Section 75 essentially means that if something goes wrong with something you’ve purchased using a credit card, such as the item not arriving or being faulty, then the retailer and your credit card company have the same responsibility towards you. So if the retailer won’t give you your money back, your credit card company might, basically giving you an extra layer of protection.
The whole point of Section 75 is to make sure that you never have to repay a debt on something you didn’t receive or wasn’t up to scratch.
How does Section 75 work?
Section 75 places joint legal responsibility on your credit card company AND the retailer you bought something from to refund you if you’ve paid for an item or service and something goes wrong. This doesn’t mean that you’ll get two refunds, but rather that both parties are legally responsible for ensuring you’re not left out of pocket.

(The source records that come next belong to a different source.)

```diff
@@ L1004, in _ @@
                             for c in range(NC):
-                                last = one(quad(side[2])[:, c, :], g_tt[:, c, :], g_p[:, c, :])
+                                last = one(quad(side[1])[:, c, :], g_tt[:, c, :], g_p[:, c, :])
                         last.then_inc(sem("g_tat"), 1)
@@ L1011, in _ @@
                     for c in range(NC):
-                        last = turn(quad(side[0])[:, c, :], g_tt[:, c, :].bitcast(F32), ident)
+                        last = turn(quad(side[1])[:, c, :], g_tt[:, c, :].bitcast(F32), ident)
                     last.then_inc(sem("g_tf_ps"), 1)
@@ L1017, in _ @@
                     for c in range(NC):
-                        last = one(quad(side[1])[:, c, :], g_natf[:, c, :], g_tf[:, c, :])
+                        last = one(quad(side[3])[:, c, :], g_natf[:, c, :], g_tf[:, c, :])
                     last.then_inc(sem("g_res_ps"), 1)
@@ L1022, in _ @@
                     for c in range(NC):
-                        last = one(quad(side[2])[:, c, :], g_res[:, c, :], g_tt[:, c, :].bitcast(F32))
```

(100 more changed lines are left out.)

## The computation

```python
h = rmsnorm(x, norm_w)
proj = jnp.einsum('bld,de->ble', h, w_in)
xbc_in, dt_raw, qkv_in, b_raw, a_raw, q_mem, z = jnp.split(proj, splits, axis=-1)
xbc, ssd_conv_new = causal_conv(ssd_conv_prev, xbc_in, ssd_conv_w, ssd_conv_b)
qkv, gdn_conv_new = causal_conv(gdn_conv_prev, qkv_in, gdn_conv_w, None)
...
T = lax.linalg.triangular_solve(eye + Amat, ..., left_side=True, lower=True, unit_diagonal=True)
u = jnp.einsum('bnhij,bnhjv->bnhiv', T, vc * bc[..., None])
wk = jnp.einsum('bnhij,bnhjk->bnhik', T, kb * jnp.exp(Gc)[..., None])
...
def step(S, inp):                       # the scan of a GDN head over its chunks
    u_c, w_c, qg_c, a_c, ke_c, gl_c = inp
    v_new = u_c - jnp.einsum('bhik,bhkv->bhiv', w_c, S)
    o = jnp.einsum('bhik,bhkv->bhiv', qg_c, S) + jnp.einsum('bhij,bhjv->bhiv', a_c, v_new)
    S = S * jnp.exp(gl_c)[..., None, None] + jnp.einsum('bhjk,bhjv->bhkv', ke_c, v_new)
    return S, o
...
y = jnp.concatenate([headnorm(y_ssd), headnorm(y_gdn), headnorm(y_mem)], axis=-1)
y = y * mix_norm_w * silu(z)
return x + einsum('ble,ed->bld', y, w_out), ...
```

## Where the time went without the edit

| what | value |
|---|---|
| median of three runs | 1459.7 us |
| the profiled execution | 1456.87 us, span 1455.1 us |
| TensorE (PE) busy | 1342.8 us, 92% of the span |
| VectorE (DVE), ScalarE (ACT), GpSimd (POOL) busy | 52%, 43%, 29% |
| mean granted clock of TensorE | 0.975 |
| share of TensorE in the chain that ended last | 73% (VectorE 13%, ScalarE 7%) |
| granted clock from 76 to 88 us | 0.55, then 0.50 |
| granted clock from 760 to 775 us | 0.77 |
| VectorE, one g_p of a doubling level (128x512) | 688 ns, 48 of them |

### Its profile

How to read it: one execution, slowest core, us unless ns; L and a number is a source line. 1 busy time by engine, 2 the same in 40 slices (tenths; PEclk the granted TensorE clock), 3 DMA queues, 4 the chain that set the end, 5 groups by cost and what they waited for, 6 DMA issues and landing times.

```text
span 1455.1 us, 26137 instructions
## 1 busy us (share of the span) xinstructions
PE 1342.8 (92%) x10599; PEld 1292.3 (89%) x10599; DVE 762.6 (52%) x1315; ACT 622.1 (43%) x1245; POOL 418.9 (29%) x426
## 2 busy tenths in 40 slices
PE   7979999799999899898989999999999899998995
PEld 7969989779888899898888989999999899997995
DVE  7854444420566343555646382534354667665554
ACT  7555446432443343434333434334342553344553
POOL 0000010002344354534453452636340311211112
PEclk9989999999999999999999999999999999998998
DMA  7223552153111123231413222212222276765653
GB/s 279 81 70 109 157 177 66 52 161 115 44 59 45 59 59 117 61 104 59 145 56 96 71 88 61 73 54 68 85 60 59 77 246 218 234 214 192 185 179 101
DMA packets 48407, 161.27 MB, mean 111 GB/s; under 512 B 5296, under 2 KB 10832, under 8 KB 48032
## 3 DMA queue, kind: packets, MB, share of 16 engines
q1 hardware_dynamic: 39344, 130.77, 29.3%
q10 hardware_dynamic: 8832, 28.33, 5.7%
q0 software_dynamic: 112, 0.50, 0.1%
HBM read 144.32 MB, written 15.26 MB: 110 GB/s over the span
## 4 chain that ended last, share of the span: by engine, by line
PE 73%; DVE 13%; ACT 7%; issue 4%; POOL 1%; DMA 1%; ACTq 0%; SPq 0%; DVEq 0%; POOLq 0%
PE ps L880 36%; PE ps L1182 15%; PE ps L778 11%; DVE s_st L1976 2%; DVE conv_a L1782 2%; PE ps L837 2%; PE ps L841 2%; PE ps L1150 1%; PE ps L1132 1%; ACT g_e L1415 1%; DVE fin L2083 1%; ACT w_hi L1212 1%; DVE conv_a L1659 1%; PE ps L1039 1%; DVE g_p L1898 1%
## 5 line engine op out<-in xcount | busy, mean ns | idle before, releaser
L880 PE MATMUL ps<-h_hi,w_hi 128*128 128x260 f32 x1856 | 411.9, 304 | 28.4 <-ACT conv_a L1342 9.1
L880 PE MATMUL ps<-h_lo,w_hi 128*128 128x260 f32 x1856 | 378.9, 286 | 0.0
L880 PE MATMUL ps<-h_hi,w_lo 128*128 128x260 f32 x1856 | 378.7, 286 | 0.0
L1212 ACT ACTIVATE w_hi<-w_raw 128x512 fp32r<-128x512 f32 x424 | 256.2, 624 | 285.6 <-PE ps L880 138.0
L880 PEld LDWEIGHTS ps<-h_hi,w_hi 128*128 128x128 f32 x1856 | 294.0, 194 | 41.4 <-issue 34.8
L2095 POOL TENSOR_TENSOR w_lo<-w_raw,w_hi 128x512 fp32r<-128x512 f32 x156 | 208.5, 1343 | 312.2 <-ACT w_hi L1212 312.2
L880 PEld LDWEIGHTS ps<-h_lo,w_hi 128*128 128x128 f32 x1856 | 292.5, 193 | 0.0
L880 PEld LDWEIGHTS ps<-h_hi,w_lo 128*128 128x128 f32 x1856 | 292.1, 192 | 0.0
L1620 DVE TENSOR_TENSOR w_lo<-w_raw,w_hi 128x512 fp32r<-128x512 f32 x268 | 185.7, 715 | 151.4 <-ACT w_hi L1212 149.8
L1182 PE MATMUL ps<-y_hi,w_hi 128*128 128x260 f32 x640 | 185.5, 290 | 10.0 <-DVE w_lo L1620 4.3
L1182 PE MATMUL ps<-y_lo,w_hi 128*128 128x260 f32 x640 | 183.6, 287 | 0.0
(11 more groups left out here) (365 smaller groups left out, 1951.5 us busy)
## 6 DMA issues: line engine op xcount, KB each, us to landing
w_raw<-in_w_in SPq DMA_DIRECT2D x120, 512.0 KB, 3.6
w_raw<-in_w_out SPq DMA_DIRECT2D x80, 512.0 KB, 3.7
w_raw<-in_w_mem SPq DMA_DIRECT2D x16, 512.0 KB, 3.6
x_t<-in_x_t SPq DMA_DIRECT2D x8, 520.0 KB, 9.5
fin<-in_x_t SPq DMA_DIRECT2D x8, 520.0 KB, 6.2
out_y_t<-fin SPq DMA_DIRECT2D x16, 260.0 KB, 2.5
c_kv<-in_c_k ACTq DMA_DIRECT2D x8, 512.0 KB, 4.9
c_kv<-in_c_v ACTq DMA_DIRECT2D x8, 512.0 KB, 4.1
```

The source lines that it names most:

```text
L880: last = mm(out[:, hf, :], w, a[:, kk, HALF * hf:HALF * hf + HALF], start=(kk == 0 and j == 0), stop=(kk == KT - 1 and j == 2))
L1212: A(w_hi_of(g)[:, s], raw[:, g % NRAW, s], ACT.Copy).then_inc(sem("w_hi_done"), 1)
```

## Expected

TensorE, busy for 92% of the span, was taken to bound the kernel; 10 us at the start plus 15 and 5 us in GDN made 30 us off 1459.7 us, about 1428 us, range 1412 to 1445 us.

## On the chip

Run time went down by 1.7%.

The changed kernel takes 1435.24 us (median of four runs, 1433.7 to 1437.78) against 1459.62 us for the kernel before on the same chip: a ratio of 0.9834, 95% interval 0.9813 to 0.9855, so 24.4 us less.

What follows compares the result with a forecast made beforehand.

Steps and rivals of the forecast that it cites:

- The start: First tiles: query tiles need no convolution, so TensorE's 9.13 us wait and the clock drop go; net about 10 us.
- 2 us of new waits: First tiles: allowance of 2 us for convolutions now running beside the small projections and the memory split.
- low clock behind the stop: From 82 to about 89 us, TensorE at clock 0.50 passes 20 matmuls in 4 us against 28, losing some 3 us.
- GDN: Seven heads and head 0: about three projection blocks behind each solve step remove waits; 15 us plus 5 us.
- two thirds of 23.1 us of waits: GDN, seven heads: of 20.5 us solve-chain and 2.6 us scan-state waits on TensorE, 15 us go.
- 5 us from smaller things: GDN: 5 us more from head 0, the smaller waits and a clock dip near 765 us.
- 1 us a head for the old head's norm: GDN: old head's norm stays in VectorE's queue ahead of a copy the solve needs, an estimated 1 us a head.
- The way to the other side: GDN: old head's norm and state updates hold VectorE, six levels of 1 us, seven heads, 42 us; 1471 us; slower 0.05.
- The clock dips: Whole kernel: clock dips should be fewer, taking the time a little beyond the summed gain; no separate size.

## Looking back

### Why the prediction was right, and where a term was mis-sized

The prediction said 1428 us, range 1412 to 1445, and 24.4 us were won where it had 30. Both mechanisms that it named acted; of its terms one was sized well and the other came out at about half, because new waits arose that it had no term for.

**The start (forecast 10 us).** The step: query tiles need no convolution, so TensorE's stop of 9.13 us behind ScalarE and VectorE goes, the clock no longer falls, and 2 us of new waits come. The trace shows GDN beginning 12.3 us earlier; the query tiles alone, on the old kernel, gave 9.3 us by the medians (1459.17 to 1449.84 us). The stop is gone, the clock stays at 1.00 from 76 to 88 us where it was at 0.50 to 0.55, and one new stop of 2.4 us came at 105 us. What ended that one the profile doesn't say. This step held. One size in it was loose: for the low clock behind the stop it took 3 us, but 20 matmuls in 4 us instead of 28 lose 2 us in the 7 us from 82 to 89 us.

To be able to make a claim, the item or service you’ve bought using your card must have cost between £100 and £30,000 and meet one of more of the following criteria:
- The item or service was misrepresented – if you’ve bought something and it turns out not to be as described, you might be able to get your money back. For example, if you bought a coffee machine because it has a cup warmer and it turns out that it doesn’t have this feature, you could make a claim.
- There was a problem with the item or service – if the items or services you ordered never arrived, they’re faulty or aren’t in the condition expected you might be able to make a claim.
- You’ve lost other money as a consequence of the initial issue – Section 75 also covers something called “consequential losses” which basically means that if you’ve lost money as a result of the issue with the product or service, you can make a claim against this as well. For example, if you bought tickets to a show that was cancelled, you might also be able to make a claim for your travel and accommodation costs too.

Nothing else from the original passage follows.